Trait CredentialProvider 

Source
pub trait CredentialProvider: Send + Sync {
    // Required method
    fn credential<'life0, 'life1, 'life2, 'async_trait>(
        &'life0 self,
        request: &'life1 CredentialRequest<'life2>,
    ) -> Pin<Box<dyn Future<Output = Result<Option<Credential>>> + Send + 'async_trait>>
       where Self: 'async_trait,
             'life0: 'async_trait,
             'life1: 'async_trait,
             'life2: 'async_trait;
}
Expand description

Supplies a Credential for a CredentialRequest, just-in-time. Returning Ok(None) means “I have nothing for this request” — the backend then falls back to its ambient CLI auth, exactly as if no provider were configured.

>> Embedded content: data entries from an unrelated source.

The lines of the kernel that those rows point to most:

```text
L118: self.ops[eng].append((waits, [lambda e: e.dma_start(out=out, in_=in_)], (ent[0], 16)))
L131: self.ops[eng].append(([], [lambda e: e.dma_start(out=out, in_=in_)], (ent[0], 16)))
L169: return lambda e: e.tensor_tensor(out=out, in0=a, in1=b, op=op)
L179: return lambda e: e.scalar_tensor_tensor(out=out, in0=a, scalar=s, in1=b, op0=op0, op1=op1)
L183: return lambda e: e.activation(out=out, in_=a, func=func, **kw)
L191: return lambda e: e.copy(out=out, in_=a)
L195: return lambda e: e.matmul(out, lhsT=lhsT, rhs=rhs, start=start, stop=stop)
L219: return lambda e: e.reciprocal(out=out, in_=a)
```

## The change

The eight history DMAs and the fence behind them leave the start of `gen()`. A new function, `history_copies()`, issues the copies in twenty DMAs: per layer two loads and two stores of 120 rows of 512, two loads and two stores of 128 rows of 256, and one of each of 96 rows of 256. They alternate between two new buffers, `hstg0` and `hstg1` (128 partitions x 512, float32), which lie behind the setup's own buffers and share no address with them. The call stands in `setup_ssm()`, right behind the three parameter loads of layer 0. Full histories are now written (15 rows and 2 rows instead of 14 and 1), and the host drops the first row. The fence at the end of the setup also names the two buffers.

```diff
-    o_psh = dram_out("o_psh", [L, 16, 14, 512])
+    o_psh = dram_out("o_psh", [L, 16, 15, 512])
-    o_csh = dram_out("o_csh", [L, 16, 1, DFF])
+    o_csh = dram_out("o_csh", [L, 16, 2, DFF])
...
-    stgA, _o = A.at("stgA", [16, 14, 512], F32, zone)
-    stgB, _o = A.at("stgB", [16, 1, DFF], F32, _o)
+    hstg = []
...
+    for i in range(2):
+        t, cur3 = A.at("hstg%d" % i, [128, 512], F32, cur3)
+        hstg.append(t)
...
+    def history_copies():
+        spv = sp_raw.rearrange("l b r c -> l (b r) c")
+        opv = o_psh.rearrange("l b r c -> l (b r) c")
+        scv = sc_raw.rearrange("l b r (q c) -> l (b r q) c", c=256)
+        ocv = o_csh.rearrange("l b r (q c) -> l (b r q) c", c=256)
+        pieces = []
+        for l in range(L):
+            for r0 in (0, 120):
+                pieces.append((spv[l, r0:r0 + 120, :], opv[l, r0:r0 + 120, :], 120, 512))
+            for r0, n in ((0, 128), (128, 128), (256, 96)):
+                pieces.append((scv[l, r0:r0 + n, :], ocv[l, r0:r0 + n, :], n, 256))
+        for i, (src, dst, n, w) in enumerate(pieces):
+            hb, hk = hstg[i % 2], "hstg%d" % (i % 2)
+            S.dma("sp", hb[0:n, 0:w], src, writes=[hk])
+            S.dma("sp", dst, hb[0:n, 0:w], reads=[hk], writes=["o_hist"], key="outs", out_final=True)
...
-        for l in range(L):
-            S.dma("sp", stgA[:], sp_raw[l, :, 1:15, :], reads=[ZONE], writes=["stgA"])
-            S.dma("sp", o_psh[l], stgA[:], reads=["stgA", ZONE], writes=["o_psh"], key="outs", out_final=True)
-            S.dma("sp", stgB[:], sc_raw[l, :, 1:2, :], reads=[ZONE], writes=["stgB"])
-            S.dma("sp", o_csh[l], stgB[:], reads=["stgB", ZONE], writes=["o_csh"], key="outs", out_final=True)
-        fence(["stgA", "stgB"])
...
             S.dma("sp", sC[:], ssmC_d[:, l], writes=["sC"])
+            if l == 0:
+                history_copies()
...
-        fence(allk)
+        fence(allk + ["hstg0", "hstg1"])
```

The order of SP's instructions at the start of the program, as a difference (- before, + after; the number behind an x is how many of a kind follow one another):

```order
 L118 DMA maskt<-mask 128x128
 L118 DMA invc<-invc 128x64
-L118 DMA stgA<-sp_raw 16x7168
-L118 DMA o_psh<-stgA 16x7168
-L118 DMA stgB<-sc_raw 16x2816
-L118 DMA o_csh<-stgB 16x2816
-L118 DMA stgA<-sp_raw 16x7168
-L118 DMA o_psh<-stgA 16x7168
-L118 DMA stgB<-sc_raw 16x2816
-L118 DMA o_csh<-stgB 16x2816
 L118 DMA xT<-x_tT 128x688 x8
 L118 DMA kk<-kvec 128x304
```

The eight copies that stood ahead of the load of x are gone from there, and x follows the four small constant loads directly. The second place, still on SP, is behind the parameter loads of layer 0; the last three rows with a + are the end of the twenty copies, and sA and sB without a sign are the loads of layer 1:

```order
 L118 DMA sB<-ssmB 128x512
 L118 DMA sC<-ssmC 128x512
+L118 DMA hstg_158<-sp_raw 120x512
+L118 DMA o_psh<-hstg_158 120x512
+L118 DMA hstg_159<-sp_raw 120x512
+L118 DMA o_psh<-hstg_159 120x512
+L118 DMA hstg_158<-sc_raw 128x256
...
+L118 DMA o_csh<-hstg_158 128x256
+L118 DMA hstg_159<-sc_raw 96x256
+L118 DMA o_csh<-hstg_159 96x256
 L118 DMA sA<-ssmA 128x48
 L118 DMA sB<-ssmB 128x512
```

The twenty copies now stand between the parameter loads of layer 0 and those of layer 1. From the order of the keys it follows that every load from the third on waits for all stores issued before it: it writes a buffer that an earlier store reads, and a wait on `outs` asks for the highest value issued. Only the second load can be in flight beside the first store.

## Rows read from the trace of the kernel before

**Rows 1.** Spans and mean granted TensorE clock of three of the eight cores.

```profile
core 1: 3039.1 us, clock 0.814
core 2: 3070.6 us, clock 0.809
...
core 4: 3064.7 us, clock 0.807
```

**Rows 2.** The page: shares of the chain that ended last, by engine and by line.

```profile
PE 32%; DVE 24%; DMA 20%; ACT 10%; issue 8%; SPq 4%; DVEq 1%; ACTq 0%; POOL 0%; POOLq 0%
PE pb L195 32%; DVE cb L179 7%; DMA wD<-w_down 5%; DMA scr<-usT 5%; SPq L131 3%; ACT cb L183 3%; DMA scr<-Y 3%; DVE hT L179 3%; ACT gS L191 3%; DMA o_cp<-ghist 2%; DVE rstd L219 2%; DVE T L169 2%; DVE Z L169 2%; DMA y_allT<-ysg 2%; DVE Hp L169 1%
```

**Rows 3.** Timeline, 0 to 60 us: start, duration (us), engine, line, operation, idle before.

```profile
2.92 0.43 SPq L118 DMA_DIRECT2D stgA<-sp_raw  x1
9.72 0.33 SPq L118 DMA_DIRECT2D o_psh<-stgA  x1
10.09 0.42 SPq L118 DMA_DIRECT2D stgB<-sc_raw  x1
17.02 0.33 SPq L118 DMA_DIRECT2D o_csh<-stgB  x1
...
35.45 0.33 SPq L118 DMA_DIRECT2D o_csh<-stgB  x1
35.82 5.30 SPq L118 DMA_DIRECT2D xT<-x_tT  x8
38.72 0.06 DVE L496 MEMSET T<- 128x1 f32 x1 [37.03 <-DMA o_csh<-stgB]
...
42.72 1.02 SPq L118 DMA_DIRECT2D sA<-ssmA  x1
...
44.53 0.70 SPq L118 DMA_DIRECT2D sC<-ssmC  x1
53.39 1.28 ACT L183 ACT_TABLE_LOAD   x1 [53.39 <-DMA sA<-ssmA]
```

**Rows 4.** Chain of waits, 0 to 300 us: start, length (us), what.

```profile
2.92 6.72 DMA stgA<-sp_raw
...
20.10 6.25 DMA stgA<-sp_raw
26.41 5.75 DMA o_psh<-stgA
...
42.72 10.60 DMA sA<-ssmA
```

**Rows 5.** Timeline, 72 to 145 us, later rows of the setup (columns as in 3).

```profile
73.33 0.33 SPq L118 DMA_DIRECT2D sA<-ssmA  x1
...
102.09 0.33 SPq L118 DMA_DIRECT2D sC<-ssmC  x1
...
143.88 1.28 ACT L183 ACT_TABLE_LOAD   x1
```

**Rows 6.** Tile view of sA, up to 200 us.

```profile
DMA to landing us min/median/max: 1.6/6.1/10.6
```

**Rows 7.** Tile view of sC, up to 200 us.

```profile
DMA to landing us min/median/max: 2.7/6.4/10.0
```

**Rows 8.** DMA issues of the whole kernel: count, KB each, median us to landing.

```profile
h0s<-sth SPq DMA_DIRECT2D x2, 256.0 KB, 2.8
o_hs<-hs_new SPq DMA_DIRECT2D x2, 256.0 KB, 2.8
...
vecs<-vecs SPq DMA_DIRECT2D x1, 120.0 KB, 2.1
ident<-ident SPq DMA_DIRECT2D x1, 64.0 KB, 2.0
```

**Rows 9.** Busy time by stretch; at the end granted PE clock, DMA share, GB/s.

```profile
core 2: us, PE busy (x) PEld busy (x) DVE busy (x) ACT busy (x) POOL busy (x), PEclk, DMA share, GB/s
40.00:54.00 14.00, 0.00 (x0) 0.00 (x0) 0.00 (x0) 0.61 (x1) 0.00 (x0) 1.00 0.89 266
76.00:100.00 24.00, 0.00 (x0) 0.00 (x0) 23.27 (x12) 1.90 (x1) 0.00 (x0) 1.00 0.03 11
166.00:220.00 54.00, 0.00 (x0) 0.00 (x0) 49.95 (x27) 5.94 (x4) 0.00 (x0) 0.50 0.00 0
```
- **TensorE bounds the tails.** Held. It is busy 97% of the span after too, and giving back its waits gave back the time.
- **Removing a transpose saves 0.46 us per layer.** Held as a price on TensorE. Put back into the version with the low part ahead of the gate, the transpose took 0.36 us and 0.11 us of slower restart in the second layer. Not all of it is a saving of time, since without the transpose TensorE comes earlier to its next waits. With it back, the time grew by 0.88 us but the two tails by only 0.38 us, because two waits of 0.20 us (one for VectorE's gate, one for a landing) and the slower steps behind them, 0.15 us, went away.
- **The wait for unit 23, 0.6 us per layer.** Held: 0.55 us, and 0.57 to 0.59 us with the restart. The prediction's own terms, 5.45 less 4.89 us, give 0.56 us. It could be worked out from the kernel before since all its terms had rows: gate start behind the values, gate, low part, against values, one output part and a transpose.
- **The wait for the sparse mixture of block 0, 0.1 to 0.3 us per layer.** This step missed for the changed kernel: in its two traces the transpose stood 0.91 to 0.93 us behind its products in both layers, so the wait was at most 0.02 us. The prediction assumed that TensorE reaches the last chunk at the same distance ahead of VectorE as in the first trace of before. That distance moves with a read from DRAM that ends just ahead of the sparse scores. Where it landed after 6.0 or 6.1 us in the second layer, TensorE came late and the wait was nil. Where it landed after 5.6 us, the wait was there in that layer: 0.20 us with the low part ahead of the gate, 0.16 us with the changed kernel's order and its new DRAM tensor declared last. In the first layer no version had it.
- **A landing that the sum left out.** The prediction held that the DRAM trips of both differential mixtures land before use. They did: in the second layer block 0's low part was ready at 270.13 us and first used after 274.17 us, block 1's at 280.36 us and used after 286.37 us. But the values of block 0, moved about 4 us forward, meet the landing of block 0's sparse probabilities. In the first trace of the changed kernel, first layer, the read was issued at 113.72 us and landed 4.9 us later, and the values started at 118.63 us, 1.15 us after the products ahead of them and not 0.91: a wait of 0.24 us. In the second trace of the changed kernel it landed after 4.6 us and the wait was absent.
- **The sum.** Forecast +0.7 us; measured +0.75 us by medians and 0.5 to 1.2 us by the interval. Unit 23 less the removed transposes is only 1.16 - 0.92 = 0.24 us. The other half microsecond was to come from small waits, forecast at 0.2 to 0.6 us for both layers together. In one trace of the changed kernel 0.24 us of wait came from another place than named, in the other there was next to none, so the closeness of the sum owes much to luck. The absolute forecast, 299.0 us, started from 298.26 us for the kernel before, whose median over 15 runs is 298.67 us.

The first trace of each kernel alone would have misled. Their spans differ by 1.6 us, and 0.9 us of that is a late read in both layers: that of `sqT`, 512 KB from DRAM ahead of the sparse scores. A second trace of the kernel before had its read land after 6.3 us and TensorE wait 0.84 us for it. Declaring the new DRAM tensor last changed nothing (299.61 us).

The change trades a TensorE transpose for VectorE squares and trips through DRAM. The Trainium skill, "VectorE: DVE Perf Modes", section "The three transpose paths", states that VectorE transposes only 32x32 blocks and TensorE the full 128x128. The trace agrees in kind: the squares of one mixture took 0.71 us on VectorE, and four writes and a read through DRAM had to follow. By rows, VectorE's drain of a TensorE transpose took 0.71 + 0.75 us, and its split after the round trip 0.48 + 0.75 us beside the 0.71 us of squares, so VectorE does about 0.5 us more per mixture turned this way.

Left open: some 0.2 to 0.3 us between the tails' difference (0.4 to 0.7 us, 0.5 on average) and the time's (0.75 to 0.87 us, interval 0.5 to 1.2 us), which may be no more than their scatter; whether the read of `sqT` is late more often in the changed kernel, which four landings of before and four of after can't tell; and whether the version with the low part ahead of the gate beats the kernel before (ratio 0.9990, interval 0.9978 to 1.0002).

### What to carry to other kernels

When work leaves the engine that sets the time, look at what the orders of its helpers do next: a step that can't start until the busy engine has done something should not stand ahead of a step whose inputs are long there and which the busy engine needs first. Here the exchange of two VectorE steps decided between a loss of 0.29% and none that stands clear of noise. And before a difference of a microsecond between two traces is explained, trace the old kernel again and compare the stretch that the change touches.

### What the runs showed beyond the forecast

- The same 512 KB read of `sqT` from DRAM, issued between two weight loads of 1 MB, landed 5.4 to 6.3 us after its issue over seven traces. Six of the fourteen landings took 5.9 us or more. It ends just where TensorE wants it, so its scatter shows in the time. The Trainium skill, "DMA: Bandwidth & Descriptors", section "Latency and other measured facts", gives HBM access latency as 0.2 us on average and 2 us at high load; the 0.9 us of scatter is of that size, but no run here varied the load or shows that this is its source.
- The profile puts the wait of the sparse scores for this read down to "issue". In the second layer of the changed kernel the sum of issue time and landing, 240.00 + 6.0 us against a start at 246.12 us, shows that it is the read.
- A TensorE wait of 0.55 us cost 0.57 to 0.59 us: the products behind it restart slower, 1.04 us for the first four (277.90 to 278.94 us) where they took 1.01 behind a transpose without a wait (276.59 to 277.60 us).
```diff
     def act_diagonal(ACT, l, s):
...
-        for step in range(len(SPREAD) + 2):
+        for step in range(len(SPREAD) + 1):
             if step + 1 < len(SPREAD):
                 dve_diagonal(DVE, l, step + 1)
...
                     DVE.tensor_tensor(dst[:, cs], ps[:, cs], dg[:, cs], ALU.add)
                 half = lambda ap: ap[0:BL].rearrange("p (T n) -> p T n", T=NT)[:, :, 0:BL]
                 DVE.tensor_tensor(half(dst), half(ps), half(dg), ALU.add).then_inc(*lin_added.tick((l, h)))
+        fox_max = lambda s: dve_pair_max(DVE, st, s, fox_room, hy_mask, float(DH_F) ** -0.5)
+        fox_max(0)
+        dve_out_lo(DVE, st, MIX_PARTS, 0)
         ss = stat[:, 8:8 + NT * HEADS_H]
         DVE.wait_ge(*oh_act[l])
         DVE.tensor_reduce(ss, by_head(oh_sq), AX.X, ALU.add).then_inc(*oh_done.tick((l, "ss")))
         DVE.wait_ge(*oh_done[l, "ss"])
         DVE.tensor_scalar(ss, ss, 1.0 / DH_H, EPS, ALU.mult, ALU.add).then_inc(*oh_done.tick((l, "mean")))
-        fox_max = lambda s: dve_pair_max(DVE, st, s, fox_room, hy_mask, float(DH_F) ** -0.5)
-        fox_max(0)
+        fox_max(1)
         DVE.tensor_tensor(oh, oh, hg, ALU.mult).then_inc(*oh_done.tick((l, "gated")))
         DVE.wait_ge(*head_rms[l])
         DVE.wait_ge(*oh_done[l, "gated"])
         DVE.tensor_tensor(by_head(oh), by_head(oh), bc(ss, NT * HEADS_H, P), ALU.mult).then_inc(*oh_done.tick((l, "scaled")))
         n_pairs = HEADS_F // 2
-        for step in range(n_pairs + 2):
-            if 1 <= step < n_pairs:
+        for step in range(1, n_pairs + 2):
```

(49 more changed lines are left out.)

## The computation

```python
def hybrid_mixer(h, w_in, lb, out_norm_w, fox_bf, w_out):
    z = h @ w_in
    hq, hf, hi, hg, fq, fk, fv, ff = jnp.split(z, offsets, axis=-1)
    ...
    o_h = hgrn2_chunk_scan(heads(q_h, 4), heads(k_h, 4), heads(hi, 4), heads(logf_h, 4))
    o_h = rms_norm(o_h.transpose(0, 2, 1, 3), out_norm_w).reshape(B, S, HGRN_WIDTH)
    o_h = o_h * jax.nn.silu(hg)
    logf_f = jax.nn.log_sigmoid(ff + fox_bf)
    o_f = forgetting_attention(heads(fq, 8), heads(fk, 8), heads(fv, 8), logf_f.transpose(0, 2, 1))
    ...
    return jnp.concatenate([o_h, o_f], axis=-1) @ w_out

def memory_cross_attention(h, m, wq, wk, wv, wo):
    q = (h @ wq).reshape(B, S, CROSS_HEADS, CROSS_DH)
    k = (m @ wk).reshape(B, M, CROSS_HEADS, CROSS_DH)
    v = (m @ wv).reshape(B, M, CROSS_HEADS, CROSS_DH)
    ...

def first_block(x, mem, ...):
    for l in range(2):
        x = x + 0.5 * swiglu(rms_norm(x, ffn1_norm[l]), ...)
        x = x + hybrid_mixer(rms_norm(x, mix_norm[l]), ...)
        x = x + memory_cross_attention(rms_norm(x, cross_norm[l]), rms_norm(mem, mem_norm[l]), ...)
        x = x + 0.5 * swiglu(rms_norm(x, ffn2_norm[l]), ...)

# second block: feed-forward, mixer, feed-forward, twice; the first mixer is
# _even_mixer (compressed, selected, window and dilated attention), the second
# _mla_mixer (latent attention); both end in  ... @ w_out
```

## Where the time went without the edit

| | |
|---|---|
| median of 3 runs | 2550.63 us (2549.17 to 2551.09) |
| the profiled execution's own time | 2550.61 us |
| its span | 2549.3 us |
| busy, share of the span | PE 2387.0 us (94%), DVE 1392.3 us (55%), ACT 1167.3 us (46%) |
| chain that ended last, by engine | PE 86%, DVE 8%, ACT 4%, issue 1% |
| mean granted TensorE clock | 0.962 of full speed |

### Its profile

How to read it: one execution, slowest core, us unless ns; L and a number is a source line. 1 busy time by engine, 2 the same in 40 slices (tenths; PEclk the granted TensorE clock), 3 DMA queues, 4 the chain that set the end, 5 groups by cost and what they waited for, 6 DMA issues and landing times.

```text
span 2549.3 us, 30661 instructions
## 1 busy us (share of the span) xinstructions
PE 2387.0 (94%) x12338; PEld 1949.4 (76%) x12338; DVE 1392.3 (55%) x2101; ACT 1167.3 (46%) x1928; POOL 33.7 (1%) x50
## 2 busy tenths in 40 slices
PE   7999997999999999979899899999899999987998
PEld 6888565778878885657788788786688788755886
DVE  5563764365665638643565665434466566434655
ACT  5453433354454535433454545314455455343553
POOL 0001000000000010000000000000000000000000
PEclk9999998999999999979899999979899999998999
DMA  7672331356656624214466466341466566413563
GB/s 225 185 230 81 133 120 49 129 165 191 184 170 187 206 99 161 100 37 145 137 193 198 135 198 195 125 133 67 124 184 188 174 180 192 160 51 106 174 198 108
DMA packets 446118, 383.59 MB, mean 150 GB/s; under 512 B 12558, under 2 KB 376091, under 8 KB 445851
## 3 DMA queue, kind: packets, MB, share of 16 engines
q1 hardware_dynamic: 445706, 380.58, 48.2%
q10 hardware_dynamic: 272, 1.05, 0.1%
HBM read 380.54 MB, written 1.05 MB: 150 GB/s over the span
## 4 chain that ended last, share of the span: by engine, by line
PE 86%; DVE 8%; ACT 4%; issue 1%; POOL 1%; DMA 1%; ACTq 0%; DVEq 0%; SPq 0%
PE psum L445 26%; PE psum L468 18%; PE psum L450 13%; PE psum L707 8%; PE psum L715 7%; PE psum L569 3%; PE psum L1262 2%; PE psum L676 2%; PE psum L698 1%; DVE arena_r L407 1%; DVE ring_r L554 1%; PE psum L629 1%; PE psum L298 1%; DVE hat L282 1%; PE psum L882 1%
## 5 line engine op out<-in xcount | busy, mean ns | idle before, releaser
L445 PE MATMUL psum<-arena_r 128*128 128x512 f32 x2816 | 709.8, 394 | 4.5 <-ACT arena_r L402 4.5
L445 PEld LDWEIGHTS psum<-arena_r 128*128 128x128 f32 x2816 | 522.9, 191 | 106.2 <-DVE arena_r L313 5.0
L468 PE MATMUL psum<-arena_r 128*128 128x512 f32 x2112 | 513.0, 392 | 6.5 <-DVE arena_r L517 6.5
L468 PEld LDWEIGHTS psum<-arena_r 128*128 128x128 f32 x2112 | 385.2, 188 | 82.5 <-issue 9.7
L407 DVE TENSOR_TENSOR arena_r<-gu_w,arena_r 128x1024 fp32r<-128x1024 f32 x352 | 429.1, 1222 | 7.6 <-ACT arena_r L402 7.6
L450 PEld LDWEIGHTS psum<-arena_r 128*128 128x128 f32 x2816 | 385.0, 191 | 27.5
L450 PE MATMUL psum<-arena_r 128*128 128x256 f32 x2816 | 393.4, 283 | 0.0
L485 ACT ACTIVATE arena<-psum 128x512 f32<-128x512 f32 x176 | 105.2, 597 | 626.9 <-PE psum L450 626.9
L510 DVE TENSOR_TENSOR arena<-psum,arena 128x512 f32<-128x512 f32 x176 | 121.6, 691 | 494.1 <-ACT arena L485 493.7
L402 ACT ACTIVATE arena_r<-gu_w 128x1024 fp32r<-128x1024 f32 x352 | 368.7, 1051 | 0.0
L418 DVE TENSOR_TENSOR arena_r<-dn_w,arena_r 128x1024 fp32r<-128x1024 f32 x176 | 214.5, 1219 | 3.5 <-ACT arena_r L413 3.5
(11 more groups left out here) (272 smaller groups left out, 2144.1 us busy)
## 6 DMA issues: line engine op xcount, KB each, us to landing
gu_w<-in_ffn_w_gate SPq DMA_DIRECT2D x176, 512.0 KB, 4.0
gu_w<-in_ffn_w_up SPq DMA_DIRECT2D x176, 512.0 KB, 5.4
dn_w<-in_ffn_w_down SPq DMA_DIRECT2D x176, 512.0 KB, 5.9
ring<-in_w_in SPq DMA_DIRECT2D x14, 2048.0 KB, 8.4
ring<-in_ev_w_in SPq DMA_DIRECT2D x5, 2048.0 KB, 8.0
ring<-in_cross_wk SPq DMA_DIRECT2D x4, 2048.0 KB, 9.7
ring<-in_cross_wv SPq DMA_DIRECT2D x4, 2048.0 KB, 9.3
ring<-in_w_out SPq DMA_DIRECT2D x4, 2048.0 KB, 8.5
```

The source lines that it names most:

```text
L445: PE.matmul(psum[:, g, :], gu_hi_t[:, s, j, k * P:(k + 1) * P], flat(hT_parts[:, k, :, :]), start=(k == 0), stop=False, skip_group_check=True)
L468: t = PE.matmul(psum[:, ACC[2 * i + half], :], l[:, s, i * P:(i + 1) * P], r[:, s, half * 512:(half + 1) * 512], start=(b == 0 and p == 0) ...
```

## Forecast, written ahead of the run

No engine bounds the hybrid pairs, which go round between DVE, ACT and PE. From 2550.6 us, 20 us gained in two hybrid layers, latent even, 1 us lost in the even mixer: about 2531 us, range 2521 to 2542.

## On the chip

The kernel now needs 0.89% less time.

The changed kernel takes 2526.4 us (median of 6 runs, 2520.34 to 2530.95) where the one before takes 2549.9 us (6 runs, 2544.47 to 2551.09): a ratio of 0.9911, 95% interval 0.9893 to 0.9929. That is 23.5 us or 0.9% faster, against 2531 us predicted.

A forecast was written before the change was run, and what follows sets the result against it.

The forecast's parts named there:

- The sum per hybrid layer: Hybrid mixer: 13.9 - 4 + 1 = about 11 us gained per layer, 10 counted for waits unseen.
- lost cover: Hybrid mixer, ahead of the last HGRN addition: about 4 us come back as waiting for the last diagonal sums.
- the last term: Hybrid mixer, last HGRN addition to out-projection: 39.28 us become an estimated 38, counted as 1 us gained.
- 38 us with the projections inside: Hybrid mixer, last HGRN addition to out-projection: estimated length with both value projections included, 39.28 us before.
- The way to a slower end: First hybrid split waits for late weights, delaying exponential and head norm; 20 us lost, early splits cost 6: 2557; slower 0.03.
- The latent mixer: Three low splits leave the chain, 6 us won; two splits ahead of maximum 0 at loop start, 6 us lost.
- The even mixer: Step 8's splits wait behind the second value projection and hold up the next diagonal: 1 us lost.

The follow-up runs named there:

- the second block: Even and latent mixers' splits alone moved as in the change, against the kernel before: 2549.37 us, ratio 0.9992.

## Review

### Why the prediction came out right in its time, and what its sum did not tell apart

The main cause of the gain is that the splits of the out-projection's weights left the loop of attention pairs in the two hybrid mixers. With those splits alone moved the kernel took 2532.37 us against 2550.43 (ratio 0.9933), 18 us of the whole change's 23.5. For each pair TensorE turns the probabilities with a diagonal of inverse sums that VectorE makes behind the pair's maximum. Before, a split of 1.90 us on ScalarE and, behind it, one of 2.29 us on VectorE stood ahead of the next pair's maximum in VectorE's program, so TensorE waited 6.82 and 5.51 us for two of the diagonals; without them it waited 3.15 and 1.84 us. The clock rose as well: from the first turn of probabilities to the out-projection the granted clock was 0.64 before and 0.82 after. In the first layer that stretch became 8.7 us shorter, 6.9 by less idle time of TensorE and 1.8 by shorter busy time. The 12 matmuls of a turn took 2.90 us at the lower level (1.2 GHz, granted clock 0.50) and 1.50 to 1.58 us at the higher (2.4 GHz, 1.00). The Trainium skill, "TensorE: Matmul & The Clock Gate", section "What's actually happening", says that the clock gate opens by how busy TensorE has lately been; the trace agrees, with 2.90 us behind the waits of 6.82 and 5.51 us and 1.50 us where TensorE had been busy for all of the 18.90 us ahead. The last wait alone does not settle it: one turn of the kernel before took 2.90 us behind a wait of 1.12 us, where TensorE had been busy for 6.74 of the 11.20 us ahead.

Implement this for a vault/keychain lookup, per-account routing, or token rotation; for simple cases use StaticCredential, EnvToken, or provider_fn. The trait is async and dyn-compatible, so a backend can hold an Arc<dyn CredentialProvider>.

Required Methods§

Source

fn credential<'life0, 'life1, 'life2, 'async_trait>( &'life0 self, request: &'life1 CredentialRequest<'life2>, ) -> Pin<Box<dyn Future<Output = Result<Option<Credential>>> + Send + 'async_trait>>
where Self: 'async_trait, 'life0: 'async_trait, 'life1: 'async_trait, 'life2: 'async_trait,

Resolve the credential for request, or Ok(None) to defer to ambient auth. An Err aborts the operation (e.g. the vault was unreachable).

A returned credential whose secret is empty is treated as None (ambient) by the clients — an empty token can’t authenticate, and injecting one would override the ambient login with nothing rather than defer to it.

Dyn Compatibility§

This trait is dyn compatible.

In older versions of Rust, dyn compatibility was called "object safety".